─── Records for processing

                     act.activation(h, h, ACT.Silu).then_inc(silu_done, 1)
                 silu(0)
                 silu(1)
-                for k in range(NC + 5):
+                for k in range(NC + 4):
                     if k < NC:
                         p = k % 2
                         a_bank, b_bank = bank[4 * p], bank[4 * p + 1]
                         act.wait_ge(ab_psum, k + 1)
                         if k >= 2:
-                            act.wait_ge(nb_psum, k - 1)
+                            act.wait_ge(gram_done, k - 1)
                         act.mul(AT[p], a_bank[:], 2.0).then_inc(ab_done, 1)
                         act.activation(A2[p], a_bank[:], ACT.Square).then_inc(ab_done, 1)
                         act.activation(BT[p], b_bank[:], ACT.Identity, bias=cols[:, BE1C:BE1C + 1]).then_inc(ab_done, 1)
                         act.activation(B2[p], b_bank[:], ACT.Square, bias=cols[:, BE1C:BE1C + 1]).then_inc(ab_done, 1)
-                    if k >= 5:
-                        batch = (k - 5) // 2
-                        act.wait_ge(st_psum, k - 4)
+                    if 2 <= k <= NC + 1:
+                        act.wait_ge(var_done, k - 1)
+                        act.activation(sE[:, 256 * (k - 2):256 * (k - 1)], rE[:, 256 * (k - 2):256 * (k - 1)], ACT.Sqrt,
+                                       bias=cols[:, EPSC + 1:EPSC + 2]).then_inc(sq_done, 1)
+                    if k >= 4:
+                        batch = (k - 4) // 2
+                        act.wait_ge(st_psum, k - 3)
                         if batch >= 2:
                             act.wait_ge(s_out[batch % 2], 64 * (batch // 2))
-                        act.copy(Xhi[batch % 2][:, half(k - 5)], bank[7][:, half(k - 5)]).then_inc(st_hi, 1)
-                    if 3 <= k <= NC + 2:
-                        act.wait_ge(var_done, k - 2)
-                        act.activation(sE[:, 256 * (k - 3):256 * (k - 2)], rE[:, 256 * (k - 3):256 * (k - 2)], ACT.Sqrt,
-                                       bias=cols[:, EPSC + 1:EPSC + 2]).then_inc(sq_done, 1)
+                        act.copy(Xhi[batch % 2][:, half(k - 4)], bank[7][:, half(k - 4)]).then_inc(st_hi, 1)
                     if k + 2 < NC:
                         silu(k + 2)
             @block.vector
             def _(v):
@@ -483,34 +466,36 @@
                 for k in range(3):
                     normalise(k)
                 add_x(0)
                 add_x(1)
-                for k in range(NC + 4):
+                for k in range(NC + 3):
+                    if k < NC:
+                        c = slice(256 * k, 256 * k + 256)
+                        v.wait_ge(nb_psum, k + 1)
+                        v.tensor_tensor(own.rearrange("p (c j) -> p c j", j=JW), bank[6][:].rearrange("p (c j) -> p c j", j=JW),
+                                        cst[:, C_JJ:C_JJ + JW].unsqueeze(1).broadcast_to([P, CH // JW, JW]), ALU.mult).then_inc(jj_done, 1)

──────
─── Records for processing

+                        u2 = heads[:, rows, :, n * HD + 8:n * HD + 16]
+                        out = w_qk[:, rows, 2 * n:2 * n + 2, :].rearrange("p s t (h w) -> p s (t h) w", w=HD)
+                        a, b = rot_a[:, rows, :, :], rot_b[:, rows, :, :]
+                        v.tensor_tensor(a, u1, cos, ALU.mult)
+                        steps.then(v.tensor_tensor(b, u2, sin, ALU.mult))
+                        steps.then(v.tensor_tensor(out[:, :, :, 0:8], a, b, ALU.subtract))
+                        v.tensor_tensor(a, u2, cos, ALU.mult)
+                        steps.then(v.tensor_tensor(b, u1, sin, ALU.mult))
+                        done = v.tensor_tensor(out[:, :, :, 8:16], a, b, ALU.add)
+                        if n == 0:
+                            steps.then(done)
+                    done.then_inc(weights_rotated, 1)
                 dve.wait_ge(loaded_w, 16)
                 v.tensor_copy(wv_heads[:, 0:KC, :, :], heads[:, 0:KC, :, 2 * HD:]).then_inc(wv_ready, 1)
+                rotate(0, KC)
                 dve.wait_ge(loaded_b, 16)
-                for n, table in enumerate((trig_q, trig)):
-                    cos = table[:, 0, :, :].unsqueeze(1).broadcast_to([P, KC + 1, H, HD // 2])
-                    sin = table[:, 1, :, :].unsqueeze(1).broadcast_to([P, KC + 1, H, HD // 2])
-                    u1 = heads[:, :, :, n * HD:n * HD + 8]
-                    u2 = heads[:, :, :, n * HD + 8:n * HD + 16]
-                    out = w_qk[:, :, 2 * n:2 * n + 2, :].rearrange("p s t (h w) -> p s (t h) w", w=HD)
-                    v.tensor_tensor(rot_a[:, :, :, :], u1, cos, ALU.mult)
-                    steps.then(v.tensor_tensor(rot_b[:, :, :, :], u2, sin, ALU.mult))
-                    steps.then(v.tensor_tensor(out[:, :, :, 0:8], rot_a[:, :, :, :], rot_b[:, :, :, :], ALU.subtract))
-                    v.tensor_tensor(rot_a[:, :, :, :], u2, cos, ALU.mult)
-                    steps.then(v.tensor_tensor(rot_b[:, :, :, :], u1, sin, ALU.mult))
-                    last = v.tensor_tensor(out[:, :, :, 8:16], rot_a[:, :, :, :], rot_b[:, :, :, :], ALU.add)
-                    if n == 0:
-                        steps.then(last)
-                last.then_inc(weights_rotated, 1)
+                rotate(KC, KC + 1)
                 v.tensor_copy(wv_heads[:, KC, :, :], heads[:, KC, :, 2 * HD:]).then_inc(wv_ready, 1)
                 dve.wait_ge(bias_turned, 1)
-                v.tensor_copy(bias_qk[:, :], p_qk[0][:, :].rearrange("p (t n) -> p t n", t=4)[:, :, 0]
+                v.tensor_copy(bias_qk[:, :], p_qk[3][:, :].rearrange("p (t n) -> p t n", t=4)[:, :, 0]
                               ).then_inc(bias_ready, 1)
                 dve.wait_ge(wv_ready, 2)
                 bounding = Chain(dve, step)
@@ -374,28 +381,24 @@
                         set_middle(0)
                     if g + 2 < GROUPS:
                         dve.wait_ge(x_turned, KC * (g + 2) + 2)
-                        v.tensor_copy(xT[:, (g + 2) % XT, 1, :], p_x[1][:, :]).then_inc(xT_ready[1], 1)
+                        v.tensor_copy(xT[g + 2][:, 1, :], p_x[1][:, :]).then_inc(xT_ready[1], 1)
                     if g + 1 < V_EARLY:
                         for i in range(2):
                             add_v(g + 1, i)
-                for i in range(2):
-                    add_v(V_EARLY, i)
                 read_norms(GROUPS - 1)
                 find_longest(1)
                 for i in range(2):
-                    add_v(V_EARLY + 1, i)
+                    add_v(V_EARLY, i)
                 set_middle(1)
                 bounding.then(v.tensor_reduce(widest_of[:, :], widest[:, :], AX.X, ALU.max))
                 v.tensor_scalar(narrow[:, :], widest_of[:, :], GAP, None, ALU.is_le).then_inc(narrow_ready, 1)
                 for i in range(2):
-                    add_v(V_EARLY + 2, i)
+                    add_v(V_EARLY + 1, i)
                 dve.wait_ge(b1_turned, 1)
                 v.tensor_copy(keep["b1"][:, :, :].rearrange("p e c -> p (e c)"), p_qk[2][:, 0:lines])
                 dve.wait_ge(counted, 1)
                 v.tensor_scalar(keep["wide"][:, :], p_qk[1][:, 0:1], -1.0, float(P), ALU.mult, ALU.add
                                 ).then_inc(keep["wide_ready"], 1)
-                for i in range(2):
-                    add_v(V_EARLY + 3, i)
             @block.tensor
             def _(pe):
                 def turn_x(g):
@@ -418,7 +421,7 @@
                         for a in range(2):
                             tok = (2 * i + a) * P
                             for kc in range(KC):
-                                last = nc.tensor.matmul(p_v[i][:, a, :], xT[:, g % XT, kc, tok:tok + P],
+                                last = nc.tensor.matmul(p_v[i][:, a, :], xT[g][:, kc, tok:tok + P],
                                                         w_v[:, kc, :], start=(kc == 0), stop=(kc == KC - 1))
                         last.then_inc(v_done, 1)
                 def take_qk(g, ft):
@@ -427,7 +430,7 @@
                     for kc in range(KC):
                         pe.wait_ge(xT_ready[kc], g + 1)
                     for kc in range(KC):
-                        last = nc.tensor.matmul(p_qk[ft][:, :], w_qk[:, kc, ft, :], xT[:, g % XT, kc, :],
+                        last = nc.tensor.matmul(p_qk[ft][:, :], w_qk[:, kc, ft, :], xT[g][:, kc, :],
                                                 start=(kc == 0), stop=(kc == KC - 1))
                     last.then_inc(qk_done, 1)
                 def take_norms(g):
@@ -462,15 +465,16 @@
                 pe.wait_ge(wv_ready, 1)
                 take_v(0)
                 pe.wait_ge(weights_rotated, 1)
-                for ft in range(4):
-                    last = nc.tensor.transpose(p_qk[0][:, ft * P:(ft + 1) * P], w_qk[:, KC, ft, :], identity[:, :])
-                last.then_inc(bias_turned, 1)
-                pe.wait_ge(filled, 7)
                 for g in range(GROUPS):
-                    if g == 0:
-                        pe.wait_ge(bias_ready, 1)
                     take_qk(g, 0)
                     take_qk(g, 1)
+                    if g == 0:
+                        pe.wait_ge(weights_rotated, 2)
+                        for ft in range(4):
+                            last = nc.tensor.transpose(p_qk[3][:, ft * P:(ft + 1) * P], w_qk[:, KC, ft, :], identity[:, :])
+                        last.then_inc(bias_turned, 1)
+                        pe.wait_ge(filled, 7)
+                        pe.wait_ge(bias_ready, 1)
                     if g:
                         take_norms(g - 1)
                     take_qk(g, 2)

──────

# Exercise instructions
Among the lines above, which ones include the word "activation"? Copy them.

# Solved exercise
                     act.activation(h, h, ACT.Silu).then_inc(silu_done, 1)
                         act.activation(A2[p], a_bank[:], ACT.Square).then_inc(ab_done, 1)
                         act.activation(BT[p], b_bank[:], ACT.Identity, bias=cols[:, BE1C:BE1C + 1]).then_inc(ab_done, 1)
                         act.activation(B2[p], b_bank[:], ACT.Square, bias=cols[:, BE1C:BE1C + 1]).then_inc(ab_done, 1)
+                        act.activation(sE[:, 256 * (k - 2):256 * (k - 1)], rE[:, 256 * (k - 2):256 * (k - 1)], ACT.Sqrt,
-                        act.activation(sE[:, 256 * (k - 3):256 * (k - 2)], rE[:, 256 * (k - 3):256 * (k - 2)], ACT.Sqrt,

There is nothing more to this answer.